Topics we’ll be covering include: the science of fear, the political and ideological construction of
fear, the rise of the risk society, and moral and mass panics. The case studies we’ll be discussing
are: Orson Welles’ 1938 War of the World broadcast, reactions to nuclear weapons, responses to
natural and technological disasters, the handling of epidemic diseases, the debate over GM foods,
and the threat of nanotechnological grey goo. And we’ll be reading selections from the
following texts:
Joanna Bourke, Fear: A Cultural History (2005)

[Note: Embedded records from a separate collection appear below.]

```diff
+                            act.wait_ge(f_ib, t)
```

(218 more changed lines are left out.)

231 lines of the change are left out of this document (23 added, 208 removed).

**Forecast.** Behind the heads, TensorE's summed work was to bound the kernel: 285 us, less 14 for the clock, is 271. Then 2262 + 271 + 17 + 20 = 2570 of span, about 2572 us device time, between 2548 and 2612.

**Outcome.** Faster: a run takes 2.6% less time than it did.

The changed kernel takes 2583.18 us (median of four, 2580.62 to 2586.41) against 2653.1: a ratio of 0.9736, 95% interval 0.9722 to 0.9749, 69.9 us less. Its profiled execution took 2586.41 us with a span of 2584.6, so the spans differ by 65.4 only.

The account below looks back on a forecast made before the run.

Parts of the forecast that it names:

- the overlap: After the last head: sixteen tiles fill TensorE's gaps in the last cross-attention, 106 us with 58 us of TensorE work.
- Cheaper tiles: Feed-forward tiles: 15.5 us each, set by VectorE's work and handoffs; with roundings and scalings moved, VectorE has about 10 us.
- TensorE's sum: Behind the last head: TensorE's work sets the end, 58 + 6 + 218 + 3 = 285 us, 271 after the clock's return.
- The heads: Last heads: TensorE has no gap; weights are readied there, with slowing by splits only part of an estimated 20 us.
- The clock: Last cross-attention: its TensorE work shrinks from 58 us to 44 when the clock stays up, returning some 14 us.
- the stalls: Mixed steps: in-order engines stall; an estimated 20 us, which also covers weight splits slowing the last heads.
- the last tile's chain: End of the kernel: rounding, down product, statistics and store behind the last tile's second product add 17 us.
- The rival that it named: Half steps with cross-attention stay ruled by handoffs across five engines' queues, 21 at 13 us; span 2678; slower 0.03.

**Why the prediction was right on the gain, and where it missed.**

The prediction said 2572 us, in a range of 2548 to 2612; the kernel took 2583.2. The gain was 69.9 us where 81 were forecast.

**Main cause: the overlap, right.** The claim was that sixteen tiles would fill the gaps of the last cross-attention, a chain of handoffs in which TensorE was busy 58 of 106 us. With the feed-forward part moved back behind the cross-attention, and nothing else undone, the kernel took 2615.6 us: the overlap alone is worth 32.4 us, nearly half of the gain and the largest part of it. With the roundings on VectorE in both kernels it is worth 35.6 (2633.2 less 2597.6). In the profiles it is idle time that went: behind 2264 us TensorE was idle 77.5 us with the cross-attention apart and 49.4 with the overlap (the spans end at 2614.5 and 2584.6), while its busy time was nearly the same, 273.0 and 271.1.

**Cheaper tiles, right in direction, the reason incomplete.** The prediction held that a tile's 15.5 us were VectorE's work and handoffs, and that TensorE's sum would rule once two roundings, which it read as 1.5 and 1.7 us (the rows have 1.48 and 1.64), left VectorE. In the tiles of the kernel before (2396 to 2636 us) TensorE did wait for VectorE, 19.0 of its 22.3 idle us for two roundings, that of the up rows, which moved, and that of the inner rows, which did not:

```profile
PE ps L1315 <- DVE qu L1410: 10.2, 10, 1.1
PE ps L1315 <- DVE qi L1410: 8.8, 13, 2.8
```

Ulrich Beck, Risk Society: Towards a New Modernity (1992)
Betsy Hartmann, Banu Subramaniam, and Charles Zerner, eds., Making Threats:
Biofears and Environmental Anxieties (2005)
Erich Goode and Nochman Ben-Yehuda, Moral Panics (1994)
Andrei S. Markovits and Karl W. Deutsch, eds., Fear of Science—Trust in Science (1980)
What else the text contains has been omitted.